ECLI:NL:GHDHA:2024:1886
Gerechtshof Den Haag
- Hoger beroep
- Rechtspraak.nl
Hoger beroep inzake waardevaststelling van een muziekcafé onder de Wet WOZ
In deze zaak heeft het Gerechtshof Den Haag op 24 september 2024 uitspraak gedaan in het hoger beroep van belanghebbende, een muziekcafé, tegen de beschikking van de Heffingsambtenaar van de gemeente Den Haag.

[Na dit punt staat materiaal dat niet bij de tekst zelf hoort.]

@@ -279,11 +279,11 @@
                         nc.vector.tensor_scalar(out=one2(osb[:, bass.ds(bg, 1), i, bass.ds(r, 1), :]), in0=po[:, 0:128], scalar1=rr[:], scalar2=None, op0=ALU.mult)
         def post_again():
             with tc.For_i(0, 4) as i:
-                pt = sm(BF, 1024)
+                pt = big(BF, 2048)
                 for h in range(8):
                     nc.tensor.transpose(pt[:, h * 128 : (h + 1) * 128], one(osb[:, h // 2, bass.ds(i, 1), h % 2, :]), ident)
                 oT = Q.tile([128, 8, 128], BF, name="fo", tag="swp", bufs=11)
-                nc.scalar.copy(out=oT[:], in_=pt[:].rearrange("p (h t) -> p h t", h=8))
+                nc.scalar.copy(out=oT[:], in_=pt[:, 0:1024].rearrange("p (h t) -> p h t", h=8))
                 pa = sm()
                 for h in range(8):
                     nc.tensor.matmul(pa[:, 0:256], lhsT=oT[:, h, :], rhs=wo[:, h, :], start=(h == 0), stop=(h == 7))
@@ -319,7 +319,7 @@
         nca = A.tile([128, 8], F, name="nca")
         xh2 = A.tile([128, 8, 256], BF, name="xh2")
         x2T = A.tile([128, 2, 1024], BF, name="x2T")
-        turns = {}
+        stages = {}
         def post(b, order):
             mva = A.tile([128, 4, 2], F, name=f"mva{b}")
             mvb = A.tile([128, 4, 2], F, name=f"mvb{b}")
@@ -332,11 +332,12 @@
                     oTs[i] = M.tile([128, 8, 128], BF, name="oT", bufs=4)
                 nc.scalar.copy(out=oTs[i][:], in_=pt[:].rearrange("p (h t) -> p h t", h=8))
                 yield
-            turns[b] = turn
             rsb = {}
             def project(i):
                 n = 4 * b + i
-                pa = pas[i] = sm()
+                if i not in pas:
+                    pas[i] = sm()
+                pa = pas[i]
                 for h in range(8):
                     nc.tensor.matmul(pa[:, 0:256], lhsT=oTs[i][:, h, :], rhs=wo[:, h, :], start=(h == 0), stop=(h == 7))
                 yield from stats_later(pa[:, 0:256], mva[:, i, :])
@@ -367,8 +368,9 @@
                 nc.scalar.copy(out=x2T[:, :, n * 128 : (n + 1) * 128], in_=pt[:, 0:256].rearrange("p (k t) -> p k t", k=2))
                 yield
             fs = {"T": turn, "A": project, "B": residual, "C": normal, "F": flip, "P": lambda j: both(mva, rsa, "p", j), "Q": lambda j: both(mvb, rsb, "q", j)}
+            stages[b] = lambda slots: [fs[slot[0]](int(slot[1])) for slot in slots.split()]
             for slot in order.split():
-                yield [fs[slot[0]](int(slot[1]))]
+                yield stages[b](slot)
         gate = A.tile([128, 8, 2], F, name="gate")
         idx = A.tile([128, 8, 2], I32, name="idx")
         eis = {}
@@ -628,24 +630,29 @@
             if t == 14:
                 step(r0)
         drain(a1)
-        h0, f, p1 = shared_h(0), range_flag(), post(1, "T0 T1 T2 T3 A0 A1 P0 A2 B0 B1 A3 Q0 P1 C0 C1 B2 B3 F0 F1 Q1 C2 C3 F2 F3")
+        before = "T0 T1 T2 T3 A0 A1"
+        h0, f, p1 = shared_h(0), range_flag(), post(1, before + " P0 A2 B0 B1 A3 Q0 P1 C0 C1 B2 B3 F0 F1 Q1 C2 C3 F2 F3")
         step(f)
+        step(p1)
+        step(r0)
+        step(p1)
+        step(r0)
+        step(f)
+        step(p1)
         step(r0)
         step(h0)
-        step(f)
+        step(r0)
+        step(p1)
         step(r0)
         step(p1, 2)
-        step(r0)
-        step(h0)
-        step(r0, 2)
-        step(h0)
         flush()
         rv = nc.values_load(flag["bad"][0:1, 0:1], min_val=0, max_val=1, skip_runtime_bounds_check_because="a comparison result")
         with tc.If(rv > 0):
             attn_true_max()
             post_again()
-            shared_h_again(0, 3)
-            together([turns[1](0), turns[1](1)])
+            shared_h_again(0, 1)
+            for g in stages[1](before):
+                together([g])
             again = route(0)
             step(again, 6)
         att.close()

De Heffingsambtenaar had de waarde van de onroerende zaak, gelegen aan [adres 1] te [woonplaats], vastgesteld op € 170.000 voor het kalenderjaar 2022. Belanghebbende maakte bezwaar tegen deze beschikking en de daaropvolgende aanslag, maar het bezwaar werd ongegrond verklaard. De Rechtbank Den Haag bevestigde deze beslissing op 8 november 2023, waarna belanghebbende hoger beroep instelde.
Tijdens de mondelinge behandeling op 2 juli 2024 heeft de gemachtigde van belanghebbende zijn grieven toegelicht, waarbij hij betoogde dat de waarde te hoog was vastgesteld en dat de Heffingsambtenaar artikel 8:42 van de Algemene wet bestuursrecht had geschonden. Het Hof oordeelde dat de Heffingsambtenaar aannemelijk had gemaakt dat de waarde niet te hoog was vastgesteld, mede op basis van een matrix met verkoopgegevens van vergelijkingsobjecten. Het Hof concludeerde dat de vergelijkingsobjecten voldoende vergelijkbaar waren met de onroerende zaak en dat de Heffingsambtenaar rekening had gehouden met de coronamaatregelen.
Het Hof bevestigde de uitspraak van de Rechtbank en verklaarde het hoger beroep ongegrond. De proceskostenvergoeding werd niet toegewezen. De uitspraak is openbaar gemaakt en partijen hebben de mogelijkheid om binnen zes weken beroep in cassatie in te stellen bij de Hoge Raad der Nederlanden.